* WORK TO COMPLETE
Please look for the string "next" below and report every line in which it occurs.

* DATASET CONTENT

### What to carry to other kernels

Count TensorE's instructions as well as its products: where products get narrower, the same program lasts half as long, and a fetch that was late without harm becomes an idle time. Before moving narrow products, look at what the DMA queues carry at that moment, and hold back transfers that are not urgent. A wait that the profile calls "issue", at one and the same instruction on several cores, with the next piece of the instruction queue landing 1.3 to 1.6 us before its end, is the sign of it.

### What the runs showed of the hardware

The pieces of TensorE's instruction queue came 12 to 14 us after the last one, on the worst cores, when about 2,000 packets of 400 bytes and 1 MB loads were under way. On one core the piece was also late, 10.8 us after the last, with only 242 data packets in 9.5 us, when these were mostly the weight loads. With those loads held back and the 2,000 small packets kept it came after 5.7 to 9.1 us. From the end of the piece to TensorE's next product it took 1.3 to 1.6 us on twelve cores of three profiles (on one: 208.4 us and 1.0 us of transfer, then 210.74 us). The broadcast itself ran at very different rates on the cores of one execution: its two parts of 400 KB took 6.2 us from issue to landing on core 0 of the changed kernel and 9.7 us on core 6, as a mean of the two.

* EXERCISE OUTPUT
Count TensorE's instructions as well as its products: where products get narrower, the same program lasts half as long, and a fetch that was late without harm becomes an idle time. Before moving narrow products, look at what the DMA queues carry at that moment, and hold back transfers that are not urgent. A wait that the profile calls "issue", at one and the same instruction on several cores, with the next piece of the instruction queue landing 1.3 to 1.6 us before its end, is the sign of it.
The pieces of TensorE's instruction queue came 12 to 14 us after the last one, on the worst cores, when about 2,000 packets of 400 bytes and 1 MB loads were under way. On one core the piece was also late, 10.8 us after the last, with only 242 data packets in 9.5 us, when these were mostly the weight loads. With those loads held back and the 2,000 small packets kept it came after 5.7 to 9.1 us. From the end of the piece to TensorE's next product it took 1.3 to 1.6 us on twelve cores of three profiles (on one: 208.4 us and 1.0 us of transfer, then 210.74 us). The broadcast itself ran at very different rates on the cores of one execution: its two parts of 400 KB took 6.2 us from issue to landing on core 0 of the changed kernel and 9.7 us on core 6, as a mean of the two.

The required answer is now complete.